#Sample Sunday… erm… sample.

Hello, Green Volunteers!

Welcome to everyone who found this link through Green Volunteers, the group which originally inspired me to go on the adventures featured in my book. I’ve just discovered ‘Sample Sunday’ and have been inspired to share a chapter with you as a result. Someone recently asked me to “share more about the tree-thing.” Well, here it is. Enjoy!

This is a sample from near the beginning of my book, ‘That Bear Ate My Pants!’, which follows my adventures in Ecuador, whilst working as a volunteer in an exotic animal refuge. At this stage the boss of the refuge, Jimmy, is showing me how to make fences that are jaguar-proof…

Growling Jaguar

The Trouble With Trees

My turn at machete work was more to my liking. True, by that point I’d already lost most of the skin on my palms, but I do love sharp things. My first attempt, with a white-knuckled death grip on the handle, resulted in score one for the tree. I deployed all my strength in one brutal swing, only to find that contact with the solid wooden trunk simply redirected most of the force back up my arm. As I staggered back clutching my shoulder the machete didn’t even have the good grace to remain lodged in the tree. It clattered to the ground, a steely ring of defiance from my adversary. “Take that!” The tree said. After a bout of extreme eye-rolling Jimmy demonstrated the proper technique again.
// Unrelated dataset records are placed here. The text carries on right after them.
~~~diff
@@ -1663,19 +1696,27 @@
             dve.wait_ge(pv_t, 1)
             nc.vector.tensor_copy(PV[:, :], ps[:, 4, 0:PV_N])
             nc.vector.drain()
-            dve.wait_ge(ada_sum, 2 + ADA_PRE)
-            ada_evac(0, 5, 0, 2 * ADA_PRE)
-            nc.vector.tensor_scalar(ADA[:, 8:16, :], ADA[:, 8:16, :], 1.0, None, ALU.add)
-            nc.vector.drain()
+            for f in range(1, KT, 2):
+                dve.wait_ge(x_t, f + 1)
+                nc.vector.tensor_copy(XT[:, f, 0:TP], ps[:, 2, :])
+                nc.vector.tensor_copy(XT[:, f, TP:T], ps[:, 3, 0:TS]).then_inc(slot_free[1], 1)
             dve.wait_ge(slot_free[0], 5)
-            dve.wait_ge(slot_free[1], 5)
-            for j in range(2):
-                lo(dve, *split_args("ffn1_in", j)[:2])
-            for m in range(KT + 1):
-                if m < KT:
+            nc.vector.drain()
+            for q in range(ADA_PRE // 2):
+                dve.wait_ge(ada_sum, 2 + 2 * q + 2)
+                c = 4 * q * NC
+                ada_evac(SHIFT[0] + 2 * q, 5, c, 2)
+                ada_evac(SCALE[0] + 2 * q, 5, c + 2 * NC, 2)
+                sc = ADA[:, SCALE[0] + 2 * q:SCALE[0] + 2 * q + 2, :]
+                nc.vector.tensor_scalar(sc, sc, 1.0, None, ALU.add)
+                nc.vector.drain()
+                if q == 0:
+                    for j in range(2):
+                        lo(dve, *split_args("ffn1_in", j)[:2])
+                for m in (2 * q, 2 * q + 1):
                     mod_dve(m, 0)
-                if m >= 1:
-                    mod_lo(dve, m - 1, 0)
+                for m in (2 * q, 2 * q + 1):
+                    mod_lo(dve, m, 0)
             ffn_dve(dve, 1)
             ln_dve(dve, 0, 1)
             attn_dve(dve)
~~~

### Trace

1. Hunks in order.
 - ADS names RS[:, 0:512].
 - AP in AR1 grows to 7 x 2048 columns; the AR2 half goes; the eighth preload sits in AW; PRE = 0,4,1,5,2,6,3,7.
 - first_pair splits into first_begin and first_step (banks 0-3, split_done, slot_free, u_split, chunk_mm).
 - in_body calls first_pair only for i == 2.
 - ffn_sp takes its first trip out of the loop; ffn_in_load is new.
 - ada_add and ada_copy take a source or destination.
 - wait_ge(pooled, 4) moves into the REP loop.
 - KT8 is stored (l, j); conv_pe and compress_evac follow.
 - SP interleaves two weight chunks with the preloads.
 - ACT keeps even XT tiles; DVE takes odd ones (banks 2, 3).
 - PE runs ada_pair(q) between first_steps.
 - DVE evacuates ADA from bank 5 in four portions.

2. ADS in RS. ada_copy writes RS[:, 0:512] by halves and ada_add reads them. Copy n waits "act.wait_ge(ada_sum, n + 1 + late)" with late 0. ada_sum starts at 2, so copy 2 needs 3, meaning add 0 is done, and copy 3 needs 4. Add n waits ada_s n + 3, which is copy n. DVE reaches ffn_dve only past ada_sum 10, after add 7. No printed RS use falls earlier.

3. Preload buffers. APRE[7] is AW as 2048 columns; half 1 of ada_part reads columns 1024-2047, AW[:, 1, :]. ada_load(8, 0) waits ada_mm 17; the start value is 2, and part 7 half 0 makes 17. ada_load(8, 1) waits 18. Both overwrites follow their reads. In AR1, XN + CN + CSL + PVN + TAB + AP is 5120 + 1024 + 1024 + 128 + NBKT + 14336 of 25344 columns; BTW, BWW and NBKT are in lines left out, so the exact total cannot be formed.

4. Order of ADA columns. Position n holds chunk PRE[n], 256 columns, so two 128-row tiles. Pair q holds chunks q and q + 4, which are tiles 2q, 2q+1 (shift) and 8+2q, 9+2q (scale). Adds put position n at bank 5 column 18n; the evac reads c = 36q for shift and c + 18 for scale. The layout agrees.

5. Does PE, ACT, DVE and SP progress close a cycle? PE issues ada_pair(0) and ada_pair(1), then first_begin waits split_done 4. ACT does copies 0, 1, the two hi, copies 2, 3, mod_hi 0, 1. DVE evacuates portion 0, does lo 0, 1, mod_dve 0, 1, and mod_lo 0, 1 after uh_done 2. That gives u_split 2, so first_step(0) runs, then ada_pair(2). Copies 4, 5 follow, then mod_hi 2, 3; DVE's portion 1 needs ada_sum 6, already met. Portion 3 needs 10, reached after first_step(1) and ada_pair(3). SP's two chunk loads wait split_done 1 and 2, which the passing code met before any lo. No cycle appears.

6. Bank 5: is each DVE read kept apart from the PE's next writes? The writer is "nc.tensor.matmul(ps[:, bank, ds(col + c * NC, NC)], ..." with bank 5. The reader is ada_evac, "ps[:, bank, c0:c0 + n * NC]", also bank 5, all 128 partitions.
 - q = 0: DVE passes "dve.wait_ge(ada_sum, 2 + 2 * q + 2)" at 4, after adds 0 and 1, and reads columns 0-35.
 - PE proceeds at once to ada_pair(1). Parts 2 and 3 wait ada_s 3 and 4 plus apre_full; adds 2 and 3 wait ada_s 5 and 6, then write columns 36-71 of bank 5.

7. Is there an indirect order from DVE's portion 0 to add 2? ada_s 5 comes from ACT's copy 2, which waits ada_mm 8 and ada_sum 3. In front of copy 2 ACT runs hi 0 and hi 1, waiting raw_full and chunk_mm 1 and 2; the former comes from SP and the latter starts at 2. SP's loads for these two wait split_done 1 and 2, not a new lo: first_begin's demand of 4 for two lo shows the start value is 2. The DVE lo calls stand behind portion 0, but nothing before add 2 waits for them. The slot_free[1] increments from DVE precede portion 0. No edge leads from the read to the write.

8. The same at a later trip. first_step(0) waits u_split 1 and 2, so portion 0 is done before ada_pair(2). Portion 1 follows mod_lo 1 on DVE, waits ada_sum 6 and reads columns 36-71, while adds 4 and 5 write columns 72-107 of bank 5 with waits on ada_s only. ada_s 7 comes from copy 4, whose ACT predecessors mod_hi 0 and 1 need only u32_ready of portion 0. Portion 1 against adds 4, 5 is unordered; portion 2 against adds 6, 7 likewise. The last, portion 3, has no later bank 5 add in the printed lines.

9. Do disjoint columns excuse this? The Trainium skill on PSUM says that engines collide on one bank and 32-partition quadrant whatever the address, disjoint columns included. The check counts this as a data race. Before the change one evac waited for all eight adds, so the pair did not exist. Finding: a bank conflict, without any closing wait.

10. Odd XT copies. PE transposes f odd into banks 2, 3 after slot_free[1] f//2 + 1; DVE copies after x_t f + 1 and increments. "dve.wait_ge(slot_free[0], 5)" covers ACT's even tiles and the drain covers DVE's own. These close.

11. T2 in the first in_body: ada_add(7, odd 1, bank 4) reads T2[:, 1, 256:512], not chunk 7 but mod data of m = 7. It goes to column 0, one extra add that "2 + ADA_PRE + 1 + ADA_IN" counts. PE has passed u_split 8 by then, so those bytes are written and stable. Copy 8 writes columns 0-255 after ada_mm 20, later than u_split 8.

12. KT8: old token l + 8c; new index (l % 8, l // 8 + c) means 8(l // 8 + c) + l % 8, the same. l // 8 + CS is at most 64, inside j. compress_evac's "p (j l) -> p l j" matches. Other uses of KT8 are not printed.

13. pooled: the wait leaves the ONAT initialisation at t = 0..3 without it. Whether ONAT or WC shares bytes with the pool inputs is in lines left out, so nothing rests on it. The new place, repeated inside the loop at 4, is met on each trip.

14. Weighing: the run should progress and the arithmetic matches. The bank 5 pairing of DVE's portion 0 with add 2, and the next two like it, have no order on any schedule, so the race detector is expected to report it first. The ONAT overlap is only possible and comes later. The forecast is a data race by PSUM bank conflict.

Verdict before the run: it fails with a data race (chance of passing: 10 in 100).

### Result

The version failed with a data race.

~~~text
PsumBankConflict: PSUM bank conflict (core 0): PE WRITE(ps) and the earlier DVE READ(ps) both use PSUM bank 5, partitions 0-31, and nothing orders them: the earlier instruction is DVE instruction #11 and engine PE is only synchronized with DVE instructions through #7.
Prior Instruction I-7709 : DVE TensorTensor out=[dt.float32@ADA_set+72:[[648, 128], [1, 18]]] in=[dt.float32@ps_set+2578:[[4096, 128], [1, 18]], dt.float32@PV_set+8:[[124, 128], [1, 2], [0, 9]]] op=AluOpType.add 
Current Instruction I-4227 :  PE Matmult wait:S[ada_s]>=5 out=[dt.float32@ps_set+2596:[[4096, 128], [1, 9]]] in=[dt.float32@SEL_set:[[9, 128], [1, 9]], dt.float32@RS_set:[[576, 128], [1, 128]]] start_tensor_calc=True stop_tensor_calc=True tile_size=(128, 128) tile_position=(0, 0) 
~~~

With much exaggerated looseness and a precise swing he smoothly embedded the blade three inches deep. It looked effortless, as though he knew which parts of the tree were secretly made of painted foam. To me the problem was insurmountable – the tree was clearly harder than I was. But it was a sitting target! Could I really lose a fight with an inanimate object? Even if it was bigger than me?

I swung loose and was rewarded with a bite. Not quite a Jimmy, but a start – the narrow edge of the blade had chopped clear through the bark and on into virgin wood!

And it took nearly five minutes for me to get it back out.

Score two to the tree.

By the time I chopped down my first tree, Toby and Jimmy had cut enough posts between them for the rest of the enclosure. I consoled myself with the thought that there had to be a knack to it and it had to be learnable. Jimmy might actually have been a machete in a former life, but Toby was a Londoner. He had to have picked up his skills since he got here – I couldn’t see him hacking his way through rush hour on the tube train.

Felling a mighty giant of the forest made me feel a bit guilty. A proud living entity had been callously cut down in it’s prime, hacked to pieces by an arrogant youth with a knife fetish. But it was for the greater good, I told myself. And anyway, it served it right for being so cocky.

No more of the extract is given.